Traduction de Michel Galloux, Mardi, 18 mars 2014

Le roman de Wahid Al-Tawila, Bab al-leil, se déroule dans un café tunisien. A travers la vie nocturne de ses habitués rythmée par les filles de plaisir, l’on assiste à un microcosme en mouvement de la société arabe et de l’oppression du citoyen dans la Tunisie d’avant-le Jasmin.

La porte des filles

Il se passe toutes sortes de choses aux toilettes.

Les toilettes du café, bien sûr.

Les filles s’y rendent, une par une, ou plus souvent deux par deux, suivies, à une certaine distance, par un ou deux hommes. Chacun pousse la porte doucement, sans produire de grincement.

Une porte poisseuse, complice, qui se meut avec rapidité, puis revient en arrière lentement, comme si elle participait elle aussi au stratagème. On se trouve en entrant face à un évier de marbre blanc éclairé par des lumières ternes et surmonté d’un grand miroir dans lequel se reflètent deux portes adjacentes, une pour les femmes et l’autre pour les hommes, naturellement.

La porte des hommes n’est pas, en général, fermée, et reste seulement entrouverte. L’un d’eux peut ainsi, par l’entrebâillement, observer une femme, la surveiller et guetter sa sortie, tout cela grâce au miroir complice, lui aussi. En réalité, il tend préalablement l’oreille dans l’attente du léger bruit de la porte de la femme qui se ferme.

Il n’attend pas, probablement il n’urine pas ou le fait à la hâte pour sortir plus vite, oubliant parfois dans la précipitation de fermer sa braguette.

Celui et celle qui se trouvent derrière attendant leur tour pour se laver les mains ont déjà conclu l’affaire en échangeant rapidement leurs numéros de téléphone. Lui a très probablement pris celui de la fille et elle a sans doute fait de même avec le sien. En effet, l’apparence de l’homme, s’il manque de sveltesse ou de beauté, peut ne pas plaire à la fille, mais le fait de garder son numéro enregistré parmi des myriades d’autres numéros sur la carte mémoire du portable peut s’avérer utile, car on peut avoir besoin demain d’un homme qui, aujourd’hui, ne plaît pas.

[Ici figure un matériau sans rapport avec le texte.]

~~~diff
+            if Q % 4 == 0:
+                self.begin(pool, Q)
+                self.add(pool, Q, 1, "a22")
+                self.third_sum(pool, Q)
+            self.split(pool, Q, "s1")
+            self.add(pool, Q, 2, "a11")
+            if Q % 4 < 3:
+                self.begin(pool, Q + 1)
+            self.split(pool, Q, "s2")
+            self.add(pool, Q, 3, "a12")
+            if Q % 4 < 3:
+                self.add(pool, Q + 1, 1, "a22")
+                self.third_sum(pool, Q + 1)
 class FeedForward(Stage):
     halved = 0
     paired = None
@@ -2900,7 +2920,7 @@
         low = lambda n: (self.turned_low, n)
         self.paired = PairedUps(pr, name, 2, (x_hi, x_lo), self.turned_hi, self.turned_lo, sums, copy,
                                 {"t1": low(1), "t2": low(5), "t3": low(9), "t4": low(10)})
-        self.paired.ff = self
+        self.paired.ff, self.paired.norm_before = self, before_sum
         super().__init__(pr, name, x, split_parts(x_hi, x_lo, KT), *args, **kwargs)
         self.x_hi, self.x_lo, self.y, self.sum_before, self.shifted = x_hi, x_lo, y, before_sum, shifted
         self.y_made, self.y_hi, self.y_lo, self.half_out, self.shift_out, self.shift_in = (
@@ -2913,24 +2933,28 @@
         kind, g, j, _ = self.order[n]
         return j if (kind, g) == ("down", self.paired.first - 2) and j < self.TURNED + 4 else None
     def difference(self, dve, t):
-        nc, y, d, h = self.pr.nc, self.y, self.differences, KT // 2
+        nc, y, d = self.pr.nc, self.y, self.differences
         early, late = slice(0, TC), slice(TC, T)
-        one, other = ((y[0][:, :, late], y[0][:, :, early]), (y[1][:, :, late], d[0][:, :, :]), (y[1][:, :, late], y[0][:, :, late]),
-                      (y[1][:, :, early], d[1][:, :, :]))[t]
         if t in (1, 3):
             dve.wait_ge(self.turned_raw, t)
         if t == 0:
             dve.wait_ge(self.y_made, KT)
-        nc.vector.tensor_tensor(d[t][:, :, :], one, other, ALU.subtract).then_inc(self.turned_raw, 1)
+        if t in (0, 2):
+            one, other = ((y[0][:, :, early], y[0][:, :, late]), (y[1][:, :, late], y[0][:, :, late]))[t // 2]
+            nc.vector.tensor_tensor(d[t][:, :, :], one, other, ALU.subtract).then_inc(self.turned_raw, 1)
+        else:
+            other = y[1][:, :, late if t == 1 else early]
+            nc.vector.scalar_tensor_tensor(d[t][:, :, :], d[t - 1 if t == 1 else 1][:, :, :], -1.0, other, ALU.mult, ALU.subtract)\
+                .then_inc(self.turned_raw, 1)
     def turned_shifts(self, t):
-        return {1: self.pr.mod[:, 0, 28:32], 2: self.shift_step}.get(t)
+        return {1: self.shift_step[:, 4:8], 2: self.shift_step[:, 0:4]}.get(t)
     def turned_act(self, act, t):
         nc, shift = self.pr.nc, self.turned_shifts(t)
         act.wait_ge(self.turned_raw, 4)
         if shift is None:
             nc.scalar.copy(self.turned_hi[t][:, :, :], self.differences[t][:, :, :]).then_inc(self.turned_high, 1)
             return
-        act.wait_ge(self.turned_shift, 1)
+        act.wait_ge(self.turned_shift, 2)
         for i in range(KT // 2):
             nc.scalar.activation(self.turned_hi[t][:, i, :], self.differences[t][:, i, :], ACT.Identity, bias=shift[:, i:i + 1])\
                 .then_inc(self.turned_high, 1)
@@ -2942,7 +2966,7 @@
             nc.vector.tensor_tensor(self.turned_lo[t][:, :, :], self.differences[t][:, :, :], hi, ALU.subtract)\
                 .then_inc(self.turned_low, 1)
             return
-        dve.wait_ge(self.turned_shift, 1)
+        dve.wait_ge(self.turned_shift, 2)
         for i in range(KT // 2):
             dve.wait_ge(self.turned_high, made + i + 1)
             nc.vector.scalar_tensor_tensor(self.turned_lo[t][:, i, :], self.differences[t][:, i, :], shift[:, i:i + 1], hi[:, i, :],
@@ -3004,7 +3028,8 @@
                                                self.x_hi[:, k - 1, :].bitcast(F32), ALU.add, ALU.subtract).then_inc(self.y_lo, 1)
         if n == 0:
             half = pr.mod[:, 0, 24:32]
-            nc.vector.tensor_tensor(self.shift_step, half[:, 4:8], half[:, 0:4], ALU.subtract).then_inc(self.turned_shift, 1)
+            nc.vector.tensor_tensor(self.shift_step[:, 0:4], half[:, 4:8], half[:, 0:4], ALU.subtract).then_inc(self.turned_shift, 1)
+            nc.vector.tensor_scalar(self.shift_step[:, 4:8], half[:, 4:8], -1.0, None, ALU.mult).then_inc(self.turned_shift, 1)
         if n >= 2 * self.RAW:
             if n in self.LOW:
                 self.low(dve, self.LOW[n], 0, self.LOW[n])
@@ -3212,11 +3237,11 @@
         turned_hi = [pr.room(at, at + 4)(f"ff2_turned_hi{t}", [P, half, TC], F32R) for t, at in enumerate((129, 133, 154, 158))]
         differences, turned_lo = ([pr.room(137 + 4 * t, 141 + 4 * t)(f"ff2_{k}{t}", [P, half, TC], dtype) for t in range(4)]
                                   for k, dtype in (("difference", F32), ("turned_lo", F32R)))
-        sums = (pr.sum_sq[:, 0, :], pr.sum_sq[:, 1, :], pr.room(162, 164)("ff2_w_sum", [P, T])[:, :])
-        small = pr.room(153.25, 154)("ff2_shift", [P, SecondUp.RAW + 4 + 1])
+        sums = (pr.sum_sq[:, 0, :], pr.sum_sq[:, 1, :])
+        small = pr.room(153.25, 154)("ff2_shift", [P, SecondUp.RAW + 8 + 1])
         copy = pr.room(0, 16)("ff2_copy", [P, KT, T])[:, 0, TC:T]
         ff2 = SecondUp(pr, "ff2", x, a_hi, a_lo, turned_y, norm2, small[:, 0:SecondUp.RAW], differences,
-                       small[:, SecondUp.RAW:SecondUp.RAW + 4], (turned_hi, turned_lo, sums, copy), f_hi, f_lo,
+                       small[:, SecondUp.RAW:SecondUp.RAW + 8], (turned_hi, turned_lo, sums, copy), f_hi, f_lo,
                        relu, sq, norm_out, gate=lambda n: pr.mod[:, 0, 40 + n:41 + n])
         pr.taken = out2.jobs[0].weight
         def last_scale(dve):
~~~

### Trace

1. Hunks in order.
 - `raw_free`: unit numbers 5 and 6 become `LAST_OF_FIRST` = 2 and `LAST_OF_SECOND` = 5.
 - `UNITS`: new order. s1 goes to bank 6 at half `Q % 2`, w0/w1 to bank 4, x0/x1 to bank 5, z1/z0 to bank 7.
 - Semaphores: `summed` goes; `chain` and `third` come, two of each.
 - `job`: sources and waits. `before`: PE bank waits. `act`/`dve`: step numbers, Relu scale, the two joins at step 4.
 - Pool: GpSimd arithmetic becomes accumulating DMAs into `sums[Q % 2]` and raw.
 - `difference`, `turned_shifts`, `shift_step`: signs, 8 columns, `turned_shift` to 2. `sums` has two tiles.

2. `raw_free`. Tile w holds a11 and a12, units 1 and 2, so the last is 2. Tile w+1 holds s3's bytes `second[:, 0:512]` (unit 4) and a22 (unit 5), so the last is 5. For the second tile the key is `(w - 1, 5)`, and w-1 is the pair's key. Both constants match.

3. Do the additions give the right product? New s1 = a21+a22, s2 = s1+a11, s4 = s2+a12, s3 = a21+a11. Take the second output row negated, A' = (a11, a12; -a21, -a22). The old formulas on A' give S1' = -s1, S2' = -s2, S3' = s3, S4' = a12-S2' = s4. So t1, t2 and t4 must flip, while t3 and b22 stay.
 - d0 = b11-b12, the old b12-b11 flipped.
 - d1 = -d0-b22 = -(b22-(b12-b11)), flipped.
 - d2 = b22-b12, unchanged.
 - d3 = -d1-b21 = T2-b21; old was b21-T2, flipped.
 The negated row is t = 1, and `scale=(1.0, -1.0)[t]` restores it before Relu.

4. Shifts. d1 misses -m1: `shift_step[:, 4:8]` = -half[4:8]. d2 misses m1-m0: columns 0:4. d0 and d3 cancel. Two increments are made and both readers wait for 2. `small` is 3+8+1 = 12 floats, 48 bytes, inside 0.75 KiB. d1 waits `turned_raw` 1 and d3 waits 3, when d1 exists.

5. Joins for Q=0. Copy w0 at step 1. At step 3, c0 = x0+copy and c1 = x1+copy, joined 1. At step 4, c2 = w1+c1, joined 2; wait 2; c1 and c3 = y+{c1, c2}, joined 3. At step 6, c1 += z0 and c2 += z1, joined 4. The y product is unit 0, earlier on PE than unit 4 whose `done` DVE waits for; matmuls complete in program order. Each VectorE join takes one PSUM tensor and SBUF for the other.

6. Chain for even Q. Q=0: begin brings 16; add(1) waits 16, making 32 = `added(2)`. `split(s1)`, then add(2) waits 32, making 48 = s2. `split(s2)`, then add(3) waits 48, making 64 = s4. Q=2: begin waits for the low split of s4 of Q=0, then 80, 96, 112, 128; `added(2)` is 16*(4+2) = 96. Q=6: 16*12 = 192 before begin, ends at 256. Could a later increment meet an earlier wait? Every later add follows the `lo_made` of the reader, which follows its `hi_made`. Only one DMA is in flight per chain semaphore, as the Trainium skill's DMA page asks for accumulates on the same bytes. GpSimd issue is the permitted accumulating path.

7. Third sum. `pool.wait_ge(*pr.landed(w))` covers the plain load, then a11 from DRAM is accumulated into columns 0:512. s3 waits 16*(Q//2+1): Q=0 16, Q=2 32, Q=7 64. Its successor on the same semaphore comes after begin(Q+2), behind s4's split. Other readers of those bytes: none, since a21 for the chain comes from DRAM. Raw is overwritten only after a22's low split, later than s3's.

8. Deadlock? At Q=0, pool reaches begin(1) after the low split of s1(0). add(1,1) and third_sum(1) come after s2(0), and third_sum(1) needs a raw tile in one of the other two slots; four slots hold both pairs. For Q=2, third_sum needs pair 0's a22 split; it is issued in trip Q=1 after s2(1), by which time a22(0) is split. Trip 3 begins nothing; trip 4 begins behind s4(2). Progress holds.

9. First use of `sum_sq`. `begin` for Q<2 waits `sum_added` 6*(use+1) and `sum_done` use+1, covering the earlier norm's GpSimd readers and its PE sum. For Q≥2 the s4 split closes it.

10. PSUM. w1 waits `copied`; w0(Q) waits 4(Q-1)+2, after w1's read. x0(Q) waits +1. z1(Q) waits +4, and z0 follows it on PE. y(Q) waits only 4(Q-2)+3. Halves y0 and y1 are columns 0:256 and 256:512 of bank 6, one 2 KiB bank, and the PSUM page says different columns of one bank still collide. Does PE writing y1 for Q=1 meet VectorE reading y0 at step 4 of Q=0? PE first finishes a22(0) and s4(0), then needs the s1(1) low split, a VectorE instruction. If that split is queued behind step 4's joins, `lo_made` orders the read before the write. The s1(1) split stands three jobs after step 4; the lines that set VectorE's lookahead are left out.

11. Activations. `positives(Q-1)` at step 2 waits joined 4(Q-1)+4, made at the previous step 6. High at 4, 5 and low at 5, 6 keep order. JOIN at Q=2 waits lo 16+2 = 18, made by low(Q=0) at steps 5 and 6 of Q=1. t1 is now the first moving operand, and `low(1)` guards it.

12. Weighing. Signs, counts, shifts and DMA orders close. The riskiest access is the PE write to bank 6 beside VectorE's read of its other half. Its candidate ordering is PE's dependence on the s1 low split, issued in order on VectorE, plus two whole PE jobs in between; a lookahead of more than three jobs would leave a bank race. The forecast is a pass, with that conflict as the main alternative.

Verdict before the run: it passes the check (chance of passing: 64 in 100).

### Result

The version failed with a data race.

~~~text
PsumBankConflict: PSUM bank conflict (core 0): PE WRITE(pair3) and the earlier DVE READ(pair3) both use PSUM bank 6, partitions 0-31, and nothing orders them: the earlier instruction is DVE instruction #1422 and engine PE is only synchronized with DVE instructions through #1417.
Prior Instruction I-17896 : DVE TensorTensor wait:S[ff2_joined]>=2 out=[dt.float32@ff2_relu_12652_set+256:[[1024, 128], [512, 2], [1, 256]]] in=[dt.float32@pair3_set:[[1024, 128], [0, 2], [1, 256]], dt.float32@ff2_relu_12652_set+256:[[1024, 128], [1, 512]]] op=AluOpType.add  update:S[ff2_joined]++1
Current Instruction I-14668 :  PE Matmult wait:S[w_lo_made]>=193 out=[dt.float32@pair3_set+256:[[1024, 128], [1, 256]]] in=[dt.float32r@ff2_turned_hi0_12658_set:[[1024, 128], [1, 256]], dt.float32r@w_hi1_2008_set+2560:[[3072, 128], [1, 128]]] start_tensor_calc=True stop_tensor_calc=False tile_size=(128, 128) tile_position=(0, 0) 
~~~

Lorsque les toilettes sont encombrées, et cela se produit souvent, l’on voit une horde d’hommes, pris soudain par l’envie d’uriner, se précipiter derrière une ou deux filles, et c’est alors que les numéros de téléphone, écrits préalablement sur des bouts de papier provenant la plupart du temps de l’addition ou de mouchoirs en papier, se frayent un chemin jusqu’à la poche de la fille où ils sont soigneusement conservés.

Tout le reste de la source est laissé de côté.